The capacitor data gives 200 milliohms ESR.
I reduced the capacitance of the first reservoir to 100uF and made the capacitance after the chokes up to 470uF each side, I also ran it as a parallel circuit assuming 1000uF after the choke which would be 2.5H at 50 ohms DC R.
The simulation showed the ripple current across C1 ie the reservoir to drop to around 500mA. I assume the resustance of the chokes slows down the inrush/charging current to the big capacitors and the ripple is reduced sufficiently to not cause any big effects.
But the question is, does this present any advantage on High transient peaks or does the presence of the resistance of the chokes slow down recharging time sufficiently to cause problems when the amp is responding to high peak levels?

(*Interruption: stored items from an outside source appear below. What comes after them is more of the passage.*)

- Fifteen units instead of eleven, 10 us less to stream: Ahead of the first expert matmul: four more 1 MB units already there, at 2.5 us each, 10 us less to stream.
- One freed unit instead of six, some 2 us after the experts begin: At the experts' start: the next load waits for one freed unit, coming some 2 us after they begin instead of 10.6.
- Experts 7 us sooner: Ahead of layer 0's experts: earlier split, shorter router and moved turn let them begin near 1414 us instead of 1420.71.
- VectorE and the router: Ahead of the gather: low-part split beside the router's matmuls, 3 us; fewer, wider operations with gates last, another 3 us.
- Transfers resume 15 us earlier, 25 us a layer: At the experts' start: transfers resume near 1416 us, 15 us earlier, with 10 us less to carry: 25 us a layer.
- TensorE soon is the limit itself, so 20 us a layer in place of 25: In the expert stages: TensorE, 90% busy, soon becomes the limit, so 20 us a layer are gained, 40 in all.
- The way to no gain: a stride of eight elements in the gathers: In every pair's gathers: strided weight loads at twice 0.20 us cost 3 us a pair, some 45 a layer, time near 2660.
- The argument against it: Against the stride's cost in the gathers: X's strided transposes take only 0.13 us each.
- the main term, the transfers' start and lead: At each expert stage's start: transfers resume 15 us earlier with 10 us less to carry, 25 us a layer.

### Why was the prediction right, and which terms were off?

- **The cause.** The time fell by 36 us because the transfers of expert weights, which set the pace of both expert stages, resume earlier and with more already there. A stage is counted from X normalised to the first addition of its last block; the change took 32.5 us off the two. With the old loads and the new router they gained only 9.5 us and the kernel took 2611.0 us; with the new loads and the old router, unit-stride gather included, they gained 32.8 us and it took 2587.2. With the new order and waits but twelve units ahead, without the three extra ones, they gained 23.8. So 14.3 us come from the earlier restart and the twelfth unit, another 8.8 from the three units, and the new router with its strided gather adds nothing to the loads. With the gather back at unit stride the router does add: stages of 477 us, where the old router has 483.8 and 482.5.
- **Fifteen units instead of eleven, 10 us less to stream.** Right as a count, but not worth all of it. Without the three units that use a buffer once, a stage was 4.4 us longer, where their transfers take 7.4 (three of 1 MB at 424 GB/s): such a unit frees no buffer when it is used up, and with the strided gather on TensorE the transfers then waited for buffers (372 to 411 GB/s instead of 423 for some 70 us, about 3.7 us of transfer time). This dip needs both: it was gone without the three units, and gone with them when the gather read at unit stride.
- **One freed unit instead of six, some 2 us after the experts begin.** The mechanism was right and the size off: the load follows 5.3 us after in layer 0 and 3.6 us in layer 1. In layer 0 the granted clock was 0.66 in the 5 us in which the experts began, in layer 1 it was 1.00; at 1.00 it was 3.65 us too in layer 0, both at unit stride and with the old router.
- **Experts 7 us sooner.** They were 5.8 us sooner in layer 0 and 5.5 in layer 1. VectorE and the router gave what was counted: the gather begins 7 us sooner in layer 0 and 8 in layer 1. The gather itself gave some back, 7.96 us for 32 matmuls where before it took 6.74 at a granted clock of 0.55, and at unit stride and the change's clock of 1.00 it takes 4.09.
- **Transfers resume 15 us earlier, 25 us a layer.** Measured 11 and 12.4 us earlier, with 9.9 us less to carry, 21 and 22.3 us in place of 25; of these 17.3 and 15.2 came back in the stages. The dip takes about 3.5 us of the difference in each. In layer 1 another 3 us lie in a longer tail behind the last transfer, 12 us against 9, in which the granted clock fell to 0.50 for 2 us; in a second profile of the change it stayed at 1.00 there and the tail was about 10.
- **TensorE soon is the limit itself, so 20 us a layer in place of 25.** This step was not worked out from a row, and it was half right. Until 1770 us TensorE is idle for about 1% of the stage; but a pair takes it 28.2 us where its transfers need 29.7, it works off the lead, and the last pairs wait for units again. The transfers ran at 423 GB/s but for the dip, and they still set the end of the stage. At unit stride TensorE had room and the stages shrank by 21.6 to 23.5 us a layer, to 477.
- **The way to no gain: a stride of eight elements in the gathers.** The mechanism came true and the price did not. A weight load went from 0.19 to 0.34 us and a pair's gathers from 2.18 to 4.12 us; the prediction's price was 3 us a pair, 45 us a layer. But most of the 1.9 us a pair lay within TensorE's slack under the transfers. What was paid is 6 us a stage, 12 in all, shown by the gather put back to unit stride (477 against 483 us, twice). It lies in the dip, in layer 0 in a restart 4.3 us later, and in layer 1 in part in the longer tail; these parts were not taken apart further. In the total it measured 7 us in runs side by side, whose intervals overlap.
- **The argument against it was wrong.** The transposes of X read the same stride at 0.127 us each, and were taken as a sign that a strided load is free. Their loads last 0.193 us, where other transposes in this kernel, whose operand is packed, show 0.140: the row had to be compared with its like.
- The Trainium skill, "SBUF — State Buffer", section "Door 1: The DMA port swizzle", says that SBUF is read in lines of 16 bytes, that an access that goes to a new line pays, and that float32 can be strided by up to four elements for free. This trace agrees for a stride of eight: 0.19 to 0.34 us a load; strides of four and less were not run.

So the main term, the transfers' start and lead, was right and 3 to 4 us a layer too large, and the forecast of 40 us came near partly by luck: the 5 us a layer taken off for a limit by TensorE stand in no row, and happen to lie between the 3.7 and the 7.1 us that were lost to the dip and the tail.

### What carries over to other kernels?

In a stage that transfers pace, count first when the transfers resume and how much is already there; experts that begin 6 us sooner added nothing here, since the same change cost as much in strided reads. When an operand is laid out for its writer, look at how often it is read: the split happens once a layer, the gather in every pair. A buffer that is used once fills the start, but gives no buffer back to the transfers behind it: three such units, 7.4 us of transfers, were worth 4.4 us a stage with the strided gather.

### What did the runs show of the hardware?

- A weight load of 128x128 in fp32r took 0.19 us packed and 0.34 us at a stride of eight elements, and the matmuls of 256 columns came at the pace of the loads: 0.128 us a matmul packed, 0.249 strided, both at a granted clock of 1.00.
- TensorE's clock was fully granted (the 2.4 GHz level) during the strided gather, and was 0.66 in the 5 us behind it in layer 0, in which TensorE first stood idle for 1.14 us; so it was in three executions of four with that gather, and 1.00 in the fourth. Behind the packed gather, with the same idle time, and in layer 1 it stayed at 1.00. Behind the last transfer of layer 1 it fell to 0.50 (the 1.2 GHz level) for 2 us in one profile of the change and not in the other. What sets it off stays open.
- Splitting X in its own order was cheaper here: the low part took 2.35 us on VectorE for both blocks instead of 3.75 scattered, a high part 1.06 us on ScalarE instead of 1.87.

I think there would be no audible and little measurable advantage in terms of hum as a simple 50uF-5H -50uF filter renders the amps virtually silent as is.
I am interested in the findings that paralleling capacitors increases their capabilities of handling ripple and as I already have plenty of high quality F&T 50+50 uF capacitors with a very high ripple rating, I am tempted to make a single 200 uF reservoir from 2 of these as I have the holes already made in the top panel. The question then is, do I need to have at least 100uF on each stereo channel after their respective chokes, or would 50uF be enough as part of the C L C filter? post this inital PSU filter the capacitors form part of a series of RC filters formed from voltage dropping resistors and their associated bypass capacitors and their values are not so critical although I will likely keep them at about 50uF as that is the values I have at 500V DC Wkg. I could argue that the HT voltages are at about 350 and 150 V respectively but my feelings are using silicon rectifiers in particular means the full HT could be applied across all PSU capacitors until the valves start to conduct and the voltage through the resistors drops.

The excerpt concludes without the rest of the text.